故事正是在这里发生了意想不到的转折。尼克松夫妇没有坚持礼仪和公开性,而是体谅了她的处境。理查德和帕特·尼克松同意让杰基和她的孩子们私下观看这些肖像。[1] 以华盛顿政治圈的标准来看,这是一个格外有人情味的举动。

因为杰基需要的并不是另一场典礼。她需要的是一种可控的回归,一种进入那栋建筑、却不必把自己完全交还给它的方式。一种看见记忆被塑造成什么样子、却不必置身于全国目光之下的方式。

于是,这次访问被秘密安排好了。没有人群。没有公共戏剧。只有一位前第一夫人、她的孩子们,以及那座他们曾经居住过、位于美国生活中心的房子。

为什么这次访问如此有力量

仅仅想到她在白宫中那样走过一圈,就几乎让人感到难以承受的心酸。到了那时,那座房子在任何正式意义上都已经不再属于她。历届政府已经向前推进。政治已经向前推进。这个国家至少在表面上也已经向前推进了。但悲伤并不遵循制度的时间表。

私下重返那些有意义的地方,真正关乎的从来不是地理,而是时间。人回去,并不只是为了看看那些房间,而是为了直面那个曾经住在其中的自己。对杰基·肯尼迪来说,每一个房间里都必然叠合着不同的生活片段:国宴与育儿生活,修复工作的成就与成为寡妇后的岁月,公众表演与私人崩塌。

这正是为什么这次访问如此动人。它不是对过去的修复。它是在面对一个事实,那就是过去根本无法被修复。

她唯一一次回来

White House Historical Association 指出,杰奎琳·肯尼迪在1963年12月离开白宫后,只回去过一次,而那次正是这次访问。[1] 只有一次。这个细节赋予了整件事独特的情感轮廓。

这意味着,这并不是她与那个地方建立新关系的开端。它也不是一连串和解过程中的其中一站。它是一个例外,是一次单独的返回,穿过那座曾经是家、后来又与国家创伤不可分割地连在一起的房子。

也许正因为如此,这个故事才久久留存。公共历史通常强调仪式、演讲、揭幕,以及那些为镜头而设计的时刻。但有些最能揭示真实的历史瞬间,恰恰发生在刻意保留的私人空间里:一位寡妇拒绝公开仪式,一位在任总统和第一夫人为悲伤腾出空间,一位母亲只带着孩子们回来一次,而且仅此一次,去看看那座一切都发生改变的房子。

不只是出于礼貌

尼克松夫妇的举动当然是礼貌的。但它也比礼貌更敏锐。它承认,官方记忆和个人记忆并不是一回事。国家可以按计划揭幕一幅肖像。却不能要求一个家庭也按计划哀悼。
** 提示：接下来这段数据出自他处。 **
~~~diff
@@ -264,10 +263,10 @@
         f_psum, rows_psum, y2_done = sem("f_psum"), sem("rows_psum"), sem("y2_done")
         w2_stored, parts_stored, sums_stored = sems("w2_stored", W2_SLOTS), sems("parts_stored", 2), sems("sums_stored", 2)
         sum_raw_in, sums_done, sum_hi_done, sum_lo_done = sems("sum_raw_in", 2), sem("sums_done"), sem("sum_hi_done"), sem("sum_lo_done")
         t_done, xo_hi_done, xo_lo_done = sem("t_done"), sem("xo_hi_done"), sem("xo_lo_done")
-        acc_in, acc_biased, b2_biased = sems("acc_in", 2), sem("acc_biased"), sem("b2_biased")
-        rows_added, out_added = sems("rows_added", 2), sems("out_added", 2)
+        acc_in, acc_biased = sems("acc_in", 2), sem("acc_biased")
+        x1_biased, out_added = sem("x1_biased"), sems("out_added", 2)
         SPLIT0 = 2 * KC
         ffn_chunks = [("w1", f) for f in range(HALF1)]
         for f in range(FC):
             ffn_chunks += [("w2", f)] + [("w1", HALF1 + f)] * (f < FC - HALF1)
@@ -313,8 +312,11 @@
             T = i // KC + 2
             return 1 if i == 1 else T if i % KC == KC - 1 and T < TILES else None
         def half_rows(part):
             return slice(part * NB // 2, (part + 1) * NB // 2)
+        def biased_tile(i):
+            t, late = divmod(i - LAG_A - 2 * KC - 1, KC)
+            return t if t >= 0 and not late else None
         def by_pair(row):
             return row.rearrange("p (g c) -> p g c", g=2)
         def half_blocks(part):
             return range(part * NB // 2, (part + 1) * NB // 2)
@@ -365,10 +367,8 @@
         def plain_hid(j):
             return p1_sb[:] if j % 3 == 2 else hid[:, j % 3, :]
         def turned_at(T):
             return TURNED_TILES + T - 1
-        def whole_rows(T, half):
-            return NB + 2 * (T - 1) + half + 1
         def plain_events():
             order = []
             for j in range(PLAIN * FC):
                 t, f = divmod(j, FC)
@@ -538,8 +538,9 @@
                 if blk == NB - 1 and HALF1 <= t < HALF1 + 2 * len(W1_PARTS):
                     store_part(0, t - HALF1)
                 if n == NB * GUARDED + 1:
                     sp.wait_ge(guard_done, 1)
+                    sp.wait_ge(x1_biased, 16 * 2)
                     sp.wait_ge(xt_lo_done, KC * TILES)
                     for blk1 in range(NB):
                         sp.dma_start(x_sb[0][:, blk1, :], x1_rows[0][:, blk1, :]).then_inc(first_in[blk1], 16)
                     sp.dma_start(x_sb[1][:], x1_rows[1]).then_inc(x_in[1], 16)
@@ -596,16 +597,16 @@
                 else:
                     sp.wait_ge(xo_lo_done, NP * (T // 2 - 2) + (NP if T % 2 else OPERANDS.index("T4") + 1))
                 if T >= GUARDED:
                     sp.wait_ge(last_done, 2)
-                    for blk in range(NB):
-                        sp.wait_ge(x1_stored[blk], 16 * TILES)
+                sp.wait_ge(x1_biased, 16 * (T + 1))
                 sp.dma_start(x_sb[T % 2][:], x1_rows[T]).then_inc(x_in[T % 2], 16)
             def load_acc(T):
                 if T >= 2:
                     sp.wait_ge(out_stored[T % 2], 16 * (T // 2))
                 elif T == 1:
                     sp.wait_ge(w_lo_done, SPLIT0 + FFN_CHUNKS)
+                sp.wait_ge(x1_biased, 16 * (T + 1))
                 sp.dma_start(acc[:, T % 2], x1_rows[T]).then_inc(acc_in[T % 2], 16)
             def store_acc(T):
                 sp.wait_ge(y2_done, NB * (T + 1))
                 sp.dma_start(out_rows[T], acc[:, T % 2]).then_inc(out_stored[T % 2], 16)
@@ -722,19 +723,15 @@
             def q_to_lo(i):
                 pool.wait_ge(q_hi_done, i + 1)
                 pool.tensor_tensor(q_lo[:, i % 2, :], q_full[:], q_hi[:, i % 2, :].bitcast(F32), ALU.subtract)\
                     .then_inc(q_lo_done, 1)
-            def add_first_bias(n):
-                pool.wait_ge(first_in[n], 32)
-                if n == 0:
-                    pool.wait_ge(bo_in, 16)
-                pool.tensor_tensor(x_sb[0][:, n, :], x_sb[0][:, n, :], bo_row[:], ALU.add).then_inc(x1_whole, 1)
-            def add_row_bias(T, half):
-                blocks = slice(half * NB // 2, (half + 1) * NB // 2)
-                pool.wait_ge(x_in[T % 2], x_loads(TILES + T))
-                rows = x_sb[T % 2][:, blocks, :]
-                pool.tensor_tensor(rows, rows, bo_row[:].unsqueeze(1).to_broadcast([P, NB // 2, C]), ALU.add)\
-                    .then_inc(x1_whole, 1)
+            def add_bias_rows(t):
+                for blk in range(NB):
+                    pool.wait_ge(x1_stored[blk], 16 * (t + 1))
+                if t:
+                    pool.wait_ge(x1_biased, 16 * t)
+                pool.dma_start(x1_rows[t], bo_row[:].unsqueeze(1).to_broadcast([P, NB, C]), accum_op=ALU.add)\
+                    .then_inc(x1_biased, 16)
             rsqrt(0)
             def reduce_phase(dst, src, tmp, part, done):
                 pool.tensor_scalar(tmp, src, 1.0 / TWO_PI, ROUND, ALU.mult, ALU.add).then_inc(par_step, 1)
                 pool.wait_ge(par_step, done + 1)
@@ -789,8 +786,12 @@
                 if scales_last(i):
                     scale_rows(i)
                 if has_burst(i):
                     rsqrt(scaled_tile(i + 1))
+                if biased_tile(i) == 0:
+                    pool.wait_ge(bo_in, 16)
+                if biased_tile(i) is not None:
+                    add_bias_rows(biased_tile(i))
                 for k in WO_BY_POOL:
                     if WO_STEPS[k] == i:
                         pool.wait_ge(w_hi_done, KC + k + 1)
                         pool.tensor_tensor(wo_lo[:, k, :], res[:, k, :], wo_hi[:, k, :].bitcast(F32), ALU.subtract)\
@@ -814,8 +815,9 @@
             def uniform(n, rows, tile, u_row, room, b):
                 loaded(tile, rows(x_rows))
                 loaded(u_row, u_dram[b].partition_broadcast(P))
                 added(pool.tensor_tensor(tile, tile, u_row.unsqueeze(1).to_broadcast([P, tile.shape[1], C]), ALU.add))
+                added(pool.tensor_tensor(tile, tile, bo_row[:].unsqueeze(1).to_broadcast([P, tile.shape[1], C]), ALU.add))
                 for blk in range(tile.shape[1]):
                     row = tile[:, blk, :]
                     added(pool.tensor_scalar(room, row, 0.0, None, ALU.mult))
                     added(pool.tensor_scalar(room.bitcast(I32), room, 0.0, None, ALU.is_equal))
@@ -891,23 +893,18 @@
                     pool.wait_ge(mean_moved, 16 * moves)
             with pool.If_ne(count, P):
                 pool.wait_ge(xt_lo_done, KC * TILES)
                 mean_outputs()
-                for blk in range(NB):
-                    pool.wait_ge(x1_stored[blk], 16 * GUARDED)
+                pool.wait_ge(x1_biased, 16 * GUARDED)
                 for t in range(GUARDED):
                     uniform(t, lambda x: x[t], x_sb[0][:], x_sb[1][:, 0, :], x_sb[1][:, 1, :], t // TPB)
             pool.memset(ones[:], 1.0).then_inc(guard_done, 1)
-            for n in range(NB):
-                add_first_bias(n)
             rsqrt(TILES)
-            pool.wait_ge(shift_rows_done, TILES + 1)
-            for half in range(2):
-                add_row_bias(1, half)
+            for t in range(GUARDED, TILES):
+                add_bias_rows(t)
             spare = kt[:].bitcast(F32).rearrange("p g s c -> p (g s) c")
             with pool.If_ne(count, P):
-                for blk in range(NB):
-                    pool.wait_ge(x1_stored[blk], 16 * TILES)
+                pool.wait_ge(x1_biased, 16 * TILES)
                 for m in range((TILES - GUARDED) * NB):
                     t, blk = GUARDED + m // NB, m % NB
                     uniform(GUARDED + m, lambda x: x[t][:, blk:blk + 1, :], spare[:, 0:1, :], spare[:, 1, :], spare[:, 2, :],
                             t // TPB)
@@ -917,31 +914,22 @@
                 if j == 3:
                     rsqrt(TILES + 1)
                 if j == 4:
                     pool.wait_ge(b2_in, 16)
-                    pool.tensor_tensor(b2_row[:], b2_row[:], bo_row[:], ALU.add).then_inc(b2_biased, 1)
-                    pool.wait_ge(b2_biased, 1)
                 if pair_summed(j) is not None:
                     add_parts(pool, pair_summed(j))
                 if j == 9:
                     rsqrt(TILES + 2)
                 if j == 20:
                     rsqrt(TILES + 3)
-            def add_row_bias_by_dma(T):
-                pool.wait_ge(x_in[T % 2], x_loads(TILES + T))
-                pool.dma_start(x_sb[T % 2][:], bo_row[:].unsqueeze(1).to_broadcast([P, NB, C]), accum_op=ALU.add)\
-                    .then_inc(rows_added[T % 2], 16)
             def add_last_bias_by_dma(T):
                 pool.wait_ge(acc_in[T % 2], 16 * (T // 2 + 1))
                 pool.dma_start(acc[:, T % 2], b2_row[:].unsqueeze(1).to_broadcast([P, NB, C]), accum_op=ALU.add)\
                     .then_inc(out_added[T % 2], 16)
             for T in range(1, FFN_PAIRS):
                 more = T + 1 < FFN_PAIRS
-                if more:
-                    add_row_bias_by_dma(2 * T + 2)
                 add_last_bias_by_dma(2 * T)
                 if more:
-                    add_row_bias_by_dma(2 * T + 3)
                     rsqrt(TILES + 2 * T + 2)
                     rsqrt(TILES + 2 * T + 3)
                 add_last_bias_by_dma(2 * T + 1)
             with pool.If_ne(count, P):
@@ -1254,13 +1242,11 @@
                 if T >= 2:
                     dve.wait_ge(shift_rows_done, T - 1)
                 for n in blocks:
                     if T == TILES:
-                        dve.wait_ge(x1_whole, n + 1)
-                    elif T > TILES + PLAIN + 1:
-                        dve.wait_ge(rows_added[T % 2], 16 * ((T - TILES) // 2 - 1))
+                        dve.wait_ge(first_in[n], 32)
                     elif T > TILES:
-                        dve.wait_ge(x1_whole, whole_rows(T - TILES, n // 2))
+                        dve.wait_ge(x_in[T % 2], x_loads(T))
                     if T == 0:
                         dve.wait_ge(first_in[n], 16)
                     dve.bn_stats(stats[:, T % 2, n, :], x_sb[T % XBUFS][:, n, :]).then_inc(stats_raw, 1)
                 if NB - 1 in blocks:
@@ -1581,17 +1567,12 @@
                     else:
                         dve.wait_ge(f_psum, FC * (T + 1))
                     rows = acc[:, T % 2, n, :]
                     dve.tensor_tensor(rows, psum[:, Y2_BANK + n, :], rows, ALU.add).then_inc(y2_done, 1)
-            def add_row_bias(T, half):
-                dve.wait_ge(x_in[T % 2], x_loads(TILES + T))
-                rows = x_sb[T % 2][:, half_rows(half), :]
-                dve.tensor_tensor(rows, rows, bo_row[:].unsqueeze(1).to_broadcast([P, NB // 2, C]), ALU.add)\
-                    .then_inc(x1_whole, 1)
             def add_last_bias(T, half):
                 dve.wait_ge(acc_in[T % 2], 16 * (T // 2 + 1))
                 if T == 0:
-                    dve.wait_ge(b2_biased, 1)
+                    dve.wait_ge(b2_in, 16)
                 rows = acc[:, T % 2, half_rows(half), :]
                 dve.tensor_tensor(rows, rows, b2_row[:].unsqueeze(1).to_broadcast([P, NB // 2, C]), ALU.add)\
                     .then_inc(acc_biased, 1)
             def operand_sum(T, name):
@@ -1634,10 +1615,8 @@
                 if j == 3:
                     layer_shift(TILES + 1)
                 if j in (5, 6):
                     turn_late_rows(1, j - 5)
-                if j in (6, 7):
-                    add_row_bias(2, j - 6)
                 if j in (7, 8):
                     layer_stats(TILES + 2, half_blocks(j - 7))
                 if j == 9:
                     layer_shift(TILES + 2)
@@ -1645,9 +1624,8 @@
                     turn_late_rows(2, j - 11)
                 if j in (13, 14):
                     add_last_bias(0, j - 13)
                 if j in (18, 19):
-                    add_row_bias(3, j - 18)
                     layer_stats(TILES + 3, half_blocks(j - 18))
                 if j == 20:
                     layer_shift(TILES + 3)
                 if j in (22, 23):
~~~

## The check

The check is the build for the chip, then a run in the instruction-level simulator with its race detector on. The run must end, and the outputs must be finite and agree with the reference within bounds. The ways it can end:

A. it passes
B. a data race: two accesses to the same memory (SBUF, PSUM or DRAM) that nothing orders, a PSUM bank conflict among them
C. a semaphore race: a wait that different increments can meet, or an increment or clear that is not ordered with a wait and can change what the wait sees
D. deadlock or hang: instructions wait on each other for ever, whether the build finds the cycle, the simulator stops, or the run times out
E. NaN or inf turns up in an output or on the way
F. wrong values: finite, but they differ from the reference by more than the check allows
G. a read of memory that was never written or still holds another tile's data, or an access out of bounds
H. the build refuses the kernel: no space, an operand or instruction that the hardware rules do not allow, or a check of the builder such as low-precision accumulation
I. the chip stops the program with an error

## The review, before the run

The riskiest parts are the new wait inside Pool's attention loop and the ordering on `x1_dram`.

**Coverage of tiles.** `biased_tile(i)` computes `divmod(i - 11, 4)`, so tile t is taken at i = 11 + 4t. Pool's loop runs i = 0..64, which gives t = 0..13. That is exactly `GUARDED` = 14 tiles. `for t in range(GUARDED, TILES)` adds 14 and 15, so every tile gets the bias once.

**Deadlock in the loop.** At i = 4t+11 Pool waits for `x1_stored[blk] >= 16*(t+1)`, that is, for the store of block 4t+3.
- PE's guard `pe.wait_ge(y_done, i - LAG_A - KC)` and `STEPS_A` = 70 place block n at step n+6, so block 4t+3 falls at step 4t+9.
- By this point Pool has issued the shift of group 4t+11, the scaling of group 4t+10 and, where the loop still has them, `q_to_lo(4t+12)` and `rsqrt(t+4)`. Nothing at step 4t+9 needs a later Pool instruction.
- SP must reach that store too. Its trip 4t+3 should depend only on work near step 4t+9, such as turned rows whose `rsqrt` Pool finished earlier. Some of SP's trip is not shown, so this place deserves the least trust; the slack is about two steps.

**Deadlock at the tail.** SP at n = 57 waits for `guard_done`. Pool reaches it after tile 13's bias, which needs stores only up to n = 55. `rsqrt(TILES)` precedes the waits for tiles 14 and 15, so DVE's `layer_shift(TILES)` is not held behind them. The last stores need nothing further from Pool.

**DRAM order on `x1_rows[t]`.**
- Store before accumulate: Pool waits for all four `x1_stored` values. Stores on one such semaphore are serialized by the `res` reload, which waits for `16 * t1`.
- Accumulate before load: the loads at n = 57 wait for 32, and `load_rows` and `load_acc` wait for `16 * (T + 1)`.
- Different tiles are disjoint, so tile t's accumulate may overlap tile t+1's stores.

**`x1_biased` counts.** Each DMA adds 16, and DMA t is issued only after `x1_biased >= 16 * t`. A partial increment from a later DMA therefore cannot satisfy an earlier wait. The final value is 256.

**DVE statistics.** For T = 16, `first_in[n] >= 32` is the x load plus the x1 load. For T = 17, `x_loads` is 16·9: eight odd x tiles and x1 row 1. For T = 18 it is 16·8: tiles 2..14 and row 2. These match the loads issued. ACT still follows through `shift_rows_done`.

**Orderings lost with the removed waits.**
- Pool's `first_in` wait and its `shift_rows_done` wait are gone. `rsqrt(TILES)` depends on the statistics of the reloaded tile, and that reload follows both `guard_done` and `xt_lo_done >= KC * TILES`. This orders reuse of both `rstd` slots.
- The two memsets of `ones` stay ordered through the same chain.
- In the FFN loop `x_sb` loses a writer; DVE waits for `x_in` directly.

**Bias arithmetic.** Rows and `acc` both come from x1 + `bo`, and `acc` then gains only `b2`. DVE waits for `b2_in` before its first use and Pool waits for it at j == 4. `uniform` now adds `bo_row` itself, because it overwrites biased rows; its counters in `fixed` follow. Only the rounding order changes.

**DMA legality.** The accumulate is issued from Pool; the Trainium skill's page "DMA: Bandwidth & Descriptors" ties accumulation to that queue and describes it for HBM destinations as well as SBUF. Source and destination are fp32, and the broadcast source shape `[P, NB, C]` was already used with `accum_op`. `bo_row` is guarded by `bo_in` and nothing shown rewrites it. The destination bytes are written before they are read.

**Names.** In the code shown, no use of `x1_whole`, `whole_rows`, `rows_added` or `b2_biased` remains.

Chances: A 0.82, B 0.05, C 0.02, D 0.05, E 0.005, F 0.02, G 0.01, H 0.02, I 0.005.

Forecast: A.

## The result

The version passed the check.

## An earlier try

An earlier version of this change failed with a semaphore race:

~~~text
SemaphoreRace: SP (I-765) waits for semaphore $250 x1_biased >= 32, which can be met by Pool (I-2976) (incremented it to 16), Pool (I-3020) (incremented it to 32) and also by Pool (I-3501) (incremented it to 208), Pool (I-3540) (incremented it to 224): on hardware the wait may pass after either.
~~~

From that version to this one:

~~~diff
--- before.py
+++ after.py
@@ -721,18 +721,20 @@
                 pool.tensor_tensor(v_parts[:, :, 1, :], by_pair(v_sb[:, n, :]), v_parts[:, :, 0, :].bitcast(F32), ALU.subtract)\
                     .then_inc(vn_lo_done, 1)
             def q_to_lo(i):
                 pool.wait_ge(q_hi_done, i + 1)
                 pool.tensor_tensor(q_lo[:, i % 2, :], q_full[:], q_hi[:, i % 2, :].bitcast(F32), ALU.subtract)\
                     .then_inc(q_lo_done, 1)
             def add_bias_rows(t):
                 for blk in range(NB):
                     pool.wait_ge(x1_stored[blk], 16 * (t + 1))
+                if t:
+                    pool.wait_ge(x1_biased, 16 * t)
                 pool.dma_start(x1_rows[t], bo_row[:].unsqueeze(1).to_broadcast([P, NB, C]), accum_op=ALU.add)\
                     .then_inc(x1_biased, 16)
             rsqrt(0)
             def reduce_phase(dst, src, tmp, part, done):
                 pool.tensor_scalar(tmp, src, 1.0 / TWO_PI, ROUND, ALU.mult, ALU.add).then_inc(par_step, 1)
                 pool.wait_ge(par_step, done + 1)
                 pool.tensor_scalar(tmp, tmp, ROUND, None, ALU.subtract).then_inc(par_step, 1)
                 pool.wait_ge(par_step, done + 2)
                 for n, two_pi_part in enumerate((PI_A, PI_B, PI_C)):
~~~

这正是这一事件中那种安静的智慧所在。杰基·肯尼迪拒绝的不是纪念本身。她拒绝的是纪念的公共编排。而通过允许她以私人方式重返白宫,尼克松夫妇为一种华盛顿常常更愿意抹平的真相留出了空间:历史可以是正式的,但失去始终是私人的。

所以,杰基·肯尼迪一生中最有意义的一次白宫肖像之行,并不是她缺席的那场公开揭幕。真正重要的是随之而来的那次隐秘访问,是那场穿过一间间已逐渐变成历史的房间的秘密参观。那是她唯一的一次重返,而也许正因为它发生在私下,那才是她唯一能够承受的回归方式。[1]